- Exercise material:
______________________________

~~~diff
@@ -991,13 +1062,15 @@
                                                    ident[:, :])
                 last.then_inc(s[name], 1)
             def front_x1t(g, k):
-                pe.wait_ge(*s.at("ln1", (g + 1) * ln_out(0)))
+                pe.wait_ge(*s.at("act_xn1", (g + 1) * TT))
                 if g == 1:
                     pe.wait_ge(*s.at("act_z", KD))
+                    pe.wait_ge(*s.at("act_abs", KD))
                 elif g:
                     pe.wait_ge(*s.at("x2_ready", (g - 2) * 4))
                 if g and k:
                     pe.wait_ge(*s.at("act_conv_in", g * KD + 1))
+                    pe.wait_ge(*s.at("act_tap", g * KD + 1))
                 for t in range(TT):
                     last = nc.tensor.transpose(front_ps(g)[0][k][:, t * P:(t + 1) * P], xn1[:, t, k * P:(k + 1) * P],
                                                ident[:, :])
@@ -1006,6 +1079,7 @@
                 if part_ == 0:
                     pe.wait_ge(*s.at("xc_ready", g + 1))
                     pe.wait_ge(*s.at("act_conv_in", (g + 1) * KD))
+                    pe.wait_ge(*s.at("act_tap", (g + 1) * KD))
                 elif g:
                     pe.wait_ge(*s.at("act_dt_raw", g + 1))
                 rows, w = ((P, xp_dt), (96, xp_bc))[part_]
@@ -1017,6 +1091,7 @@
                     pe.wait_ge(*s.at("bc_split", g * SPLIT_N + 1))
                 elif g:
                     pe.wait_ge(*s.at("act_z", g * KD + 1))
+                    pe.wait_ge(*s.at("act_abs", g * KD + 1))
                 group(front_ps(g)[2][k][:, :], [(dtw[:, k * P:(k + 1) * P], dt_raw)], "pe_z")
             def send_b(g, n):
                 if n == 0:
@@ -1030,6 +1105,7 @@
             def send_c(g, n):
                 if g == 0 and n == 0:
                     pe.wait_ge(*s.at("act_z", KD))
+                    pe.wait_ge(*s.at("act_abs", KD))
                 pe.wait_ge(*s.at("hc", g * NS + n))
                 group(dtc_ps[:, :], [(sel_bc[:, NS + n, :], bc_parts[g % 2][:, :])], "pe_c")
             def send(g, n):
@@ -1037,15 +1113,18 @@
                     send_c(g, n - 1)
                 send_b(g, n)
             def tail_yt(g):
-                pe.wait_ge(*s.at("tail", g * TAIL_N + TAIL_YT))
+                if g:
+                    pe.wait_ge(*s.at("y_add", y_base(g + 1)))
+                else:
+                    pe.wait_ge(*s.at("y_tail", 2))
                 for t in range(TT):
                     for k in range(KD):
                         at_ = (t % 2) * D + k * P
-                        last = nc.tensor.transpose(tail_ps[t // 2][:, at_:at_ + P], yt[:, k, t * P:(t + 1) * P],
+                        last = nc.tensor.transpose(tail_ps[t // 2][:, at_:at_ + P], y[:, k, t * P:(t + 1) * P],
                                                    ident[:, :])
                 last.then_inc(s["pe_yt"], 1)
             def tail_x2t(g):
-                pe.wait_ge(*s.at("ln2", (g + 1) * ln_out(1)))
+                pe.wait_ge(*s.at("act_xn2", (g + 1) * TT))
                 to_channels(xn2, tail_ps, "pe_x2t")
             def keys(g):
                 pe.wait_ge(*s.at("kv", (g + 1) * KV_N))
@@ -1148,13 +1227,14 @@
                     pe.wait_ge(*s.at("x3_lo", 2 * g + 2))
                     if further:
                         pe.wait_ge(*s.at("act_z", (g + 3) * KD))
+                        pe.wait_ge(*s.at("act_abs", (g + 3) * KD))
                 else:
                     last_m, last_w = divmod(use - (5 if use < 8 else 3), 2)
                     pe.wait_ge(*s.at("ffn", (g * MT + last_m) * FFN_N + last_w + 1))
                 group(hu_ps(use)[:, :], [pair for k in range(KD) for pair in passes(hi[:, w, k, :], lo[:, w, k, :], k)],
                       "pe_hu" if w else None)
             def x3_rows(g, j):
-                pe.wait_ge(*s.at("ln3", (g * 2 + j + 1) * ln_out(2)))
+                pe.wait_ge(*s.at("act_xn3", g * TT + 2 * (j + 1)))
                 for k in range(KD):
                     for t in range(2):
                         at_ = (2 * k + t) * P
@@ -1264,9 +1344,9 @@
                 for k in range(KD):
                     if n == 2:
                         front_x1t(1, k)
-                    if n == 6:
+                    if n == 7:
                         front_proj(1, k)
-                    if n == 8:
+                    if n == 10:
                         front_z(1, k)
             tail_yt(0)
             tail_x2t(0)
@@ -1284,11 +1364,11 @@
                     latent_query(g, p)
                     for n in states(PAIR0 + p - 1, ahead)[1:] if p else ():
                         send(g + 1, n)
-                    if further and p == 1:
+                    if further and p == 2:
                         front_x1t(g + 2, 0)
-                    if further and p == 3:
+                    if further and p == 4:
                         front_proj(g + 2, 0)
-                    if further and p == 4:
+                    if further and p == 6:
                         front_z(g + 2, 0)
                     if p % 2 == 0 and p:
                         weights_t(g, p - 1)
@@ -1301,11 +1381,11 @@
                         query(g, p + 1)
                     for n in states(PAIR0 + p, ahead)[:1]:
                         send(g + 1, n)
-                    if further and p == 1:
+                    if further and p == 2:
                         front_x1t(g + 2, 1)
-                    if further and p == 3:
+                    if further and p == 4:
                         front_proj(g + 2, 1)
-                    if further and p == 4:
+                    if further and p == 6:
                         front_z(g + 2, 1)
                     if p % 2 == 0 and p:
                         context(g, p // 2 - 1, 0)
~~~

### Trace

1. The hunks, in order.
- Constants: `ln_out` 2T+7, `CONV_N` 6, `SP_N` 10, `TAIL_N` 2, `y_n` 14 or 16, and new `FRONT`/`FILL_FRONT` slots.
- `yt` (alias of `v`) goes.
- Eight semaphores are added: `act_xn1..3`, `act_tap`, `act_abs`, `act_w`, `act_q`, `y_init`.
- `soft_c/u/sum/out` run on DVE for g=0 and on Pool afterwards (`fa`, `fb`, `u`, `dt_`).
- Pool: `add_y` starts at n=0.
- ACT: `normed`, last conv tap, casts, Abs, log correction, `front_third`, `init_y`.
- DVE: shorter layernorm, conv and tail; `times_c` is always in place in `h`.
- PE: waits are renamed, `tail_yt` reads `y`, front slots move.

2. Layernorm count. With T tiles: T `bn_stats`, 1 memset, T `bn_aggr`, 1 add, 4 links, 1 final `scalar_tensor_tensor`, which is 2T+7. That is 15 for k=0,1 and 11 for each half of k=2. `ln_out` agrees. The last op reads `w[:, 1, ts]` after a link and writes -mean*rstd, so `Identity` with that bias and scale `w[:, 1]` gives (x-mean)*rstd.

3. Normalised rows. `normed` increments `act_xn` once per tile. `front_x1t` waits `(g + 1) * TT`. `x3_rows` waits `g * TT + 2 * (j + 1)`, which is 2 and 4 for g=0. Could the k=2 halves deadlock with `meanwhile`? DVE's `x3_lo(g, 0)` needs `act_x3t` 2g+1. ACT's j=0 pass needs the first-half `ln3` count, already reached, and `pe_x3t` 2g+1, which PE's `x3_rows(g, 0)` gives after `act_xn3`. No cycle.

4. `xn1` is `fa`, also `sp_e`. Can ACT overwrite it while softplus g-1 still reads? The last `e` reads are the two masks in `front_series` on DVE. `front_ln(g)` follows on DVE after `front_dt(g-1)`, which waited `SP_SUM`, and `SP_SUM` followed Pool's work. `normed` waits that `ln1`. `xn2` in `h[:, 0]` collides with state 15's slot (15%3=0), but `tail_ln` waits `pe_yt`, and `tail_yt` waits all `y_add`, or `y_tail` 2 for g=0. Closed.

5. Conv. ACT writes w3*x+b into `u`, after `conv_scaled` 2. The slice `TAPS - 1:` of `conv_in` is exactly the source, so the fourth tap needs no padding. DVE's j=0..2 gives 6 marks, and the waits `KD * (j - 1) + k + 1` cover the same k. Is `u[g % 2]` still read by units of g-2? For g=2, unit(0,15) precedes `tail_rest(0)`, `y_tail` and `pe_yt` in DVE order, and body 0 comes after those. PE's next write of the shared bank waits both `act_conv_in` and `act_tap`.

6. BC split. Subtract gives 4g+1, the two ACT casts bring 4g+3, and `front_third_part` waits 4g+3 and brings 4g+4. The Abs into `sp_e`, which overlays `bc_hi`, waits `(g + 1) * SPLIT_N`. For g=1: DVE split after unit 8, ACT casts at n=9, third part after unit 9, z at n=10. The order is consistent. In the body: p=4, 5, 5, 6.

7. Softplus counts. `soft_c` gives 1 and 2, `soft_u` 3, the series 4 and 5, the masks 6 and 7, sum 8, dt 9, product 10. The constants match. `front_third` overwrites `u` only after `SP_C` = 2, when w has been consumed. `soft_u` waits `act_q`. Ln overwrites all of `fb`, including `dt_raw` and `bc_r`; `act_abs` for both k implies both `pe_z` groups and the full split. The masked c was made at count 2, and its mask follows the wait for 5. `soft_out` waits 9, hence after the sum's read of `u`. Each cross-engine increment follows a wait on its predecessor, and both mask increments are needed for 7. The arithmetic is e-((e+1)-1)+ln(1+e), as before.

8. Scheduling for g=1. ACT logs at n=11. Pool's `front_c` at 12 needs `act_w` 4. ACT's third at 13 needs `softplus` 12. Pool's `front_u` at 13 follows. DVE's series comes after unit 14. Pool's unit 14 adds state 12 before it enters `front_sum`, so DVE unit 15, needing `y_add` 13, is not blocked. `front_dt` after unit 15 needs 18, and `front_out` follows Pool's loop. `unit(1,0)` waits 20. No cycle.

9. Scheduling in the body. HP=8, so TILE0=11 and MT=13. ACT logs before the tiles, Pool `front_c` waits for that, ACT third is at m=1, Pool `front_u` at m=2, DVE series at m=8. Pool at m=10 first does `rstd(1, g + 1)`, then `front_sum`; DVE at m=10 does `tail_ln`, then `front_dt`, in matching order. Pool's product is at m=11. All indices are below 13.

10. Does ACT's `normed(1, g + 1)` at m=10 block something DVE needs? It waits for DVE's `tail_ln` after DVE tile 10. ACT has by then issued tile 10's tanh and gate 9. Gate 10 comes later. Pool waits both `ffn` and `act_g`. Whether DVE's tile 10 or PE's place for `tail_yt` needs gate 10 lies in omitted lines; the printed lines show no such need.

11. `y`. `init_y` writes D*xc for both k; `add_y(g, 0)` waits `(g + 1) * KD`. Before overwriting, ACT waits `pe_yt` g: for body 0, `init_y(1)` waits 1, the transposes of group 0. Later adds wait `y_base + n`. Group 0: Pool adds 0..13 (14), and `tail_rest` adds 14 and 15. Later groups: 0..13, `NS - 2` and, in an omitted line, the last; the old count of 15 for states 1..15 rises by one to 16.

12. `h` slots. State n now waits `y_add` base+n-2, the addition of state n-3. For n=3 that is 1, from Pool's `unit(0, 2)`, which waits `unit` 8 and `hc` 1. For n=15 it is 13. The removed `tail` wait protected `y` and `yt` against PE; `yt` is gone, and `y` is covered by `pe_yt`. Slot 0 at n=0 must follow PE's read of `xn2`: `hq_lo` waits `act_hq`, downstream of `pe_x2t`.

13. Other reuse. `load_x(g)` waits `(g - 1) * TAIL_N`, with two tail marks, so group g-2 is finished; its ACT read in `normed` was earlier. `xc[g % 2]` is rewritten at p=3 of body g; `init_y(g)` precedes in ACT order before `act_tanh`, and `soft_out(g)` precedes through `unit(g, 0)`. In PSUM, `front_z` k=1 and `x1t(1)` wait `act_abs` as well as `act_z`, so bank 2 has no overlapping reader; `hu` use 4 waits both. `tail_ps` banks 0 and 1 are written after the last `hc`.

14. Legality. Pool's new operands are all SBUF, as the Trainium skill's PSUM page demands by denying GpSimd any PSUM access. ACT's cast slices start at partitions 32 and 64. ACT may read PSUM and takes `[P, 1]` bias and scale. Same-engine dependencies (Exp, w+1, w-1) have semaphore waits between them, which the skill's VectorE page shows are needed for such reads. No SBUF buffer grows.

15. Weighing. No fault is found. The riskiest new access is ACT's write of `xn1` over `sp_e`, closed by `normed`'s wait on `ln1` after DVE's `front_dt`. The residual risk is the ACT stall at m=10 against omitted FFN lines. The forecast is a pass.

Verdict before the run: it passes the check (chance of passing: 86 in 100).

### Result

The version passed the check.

______________________________

- Exercise brief:
Using the entries above, extract exactly the span from the line with "casts, Abs, log" to the line with "2. Layernorm count.", both lines included; leave out everything else.

- Exercise solution:
- ACT: `normed`, last conv tap, casts, Abs, log correction, `front_third`, `init_y`.
- DVE: shorter layernorm, conv and tail; `times_c` is always in place in `h`.
- PE: waits are renamed, `tail_yt` reads `y`, front slots move.

2. Layernorm count. With T tiles: T `bn_stats`, 1 memset, T `bn_aggr`, 1 add, 4 links, 1 final `scalar_tensor_tensor`, which is 2T+7. That is 15 for k=0,1 and 11 for each half of k=2. `ln_out` agrees. The last op reads `w[:, 1, ts]` after a link and writes -mean*rstd, so `Identity` with that bias and scale `w[:, 1]` gives (x-mean)*rstd.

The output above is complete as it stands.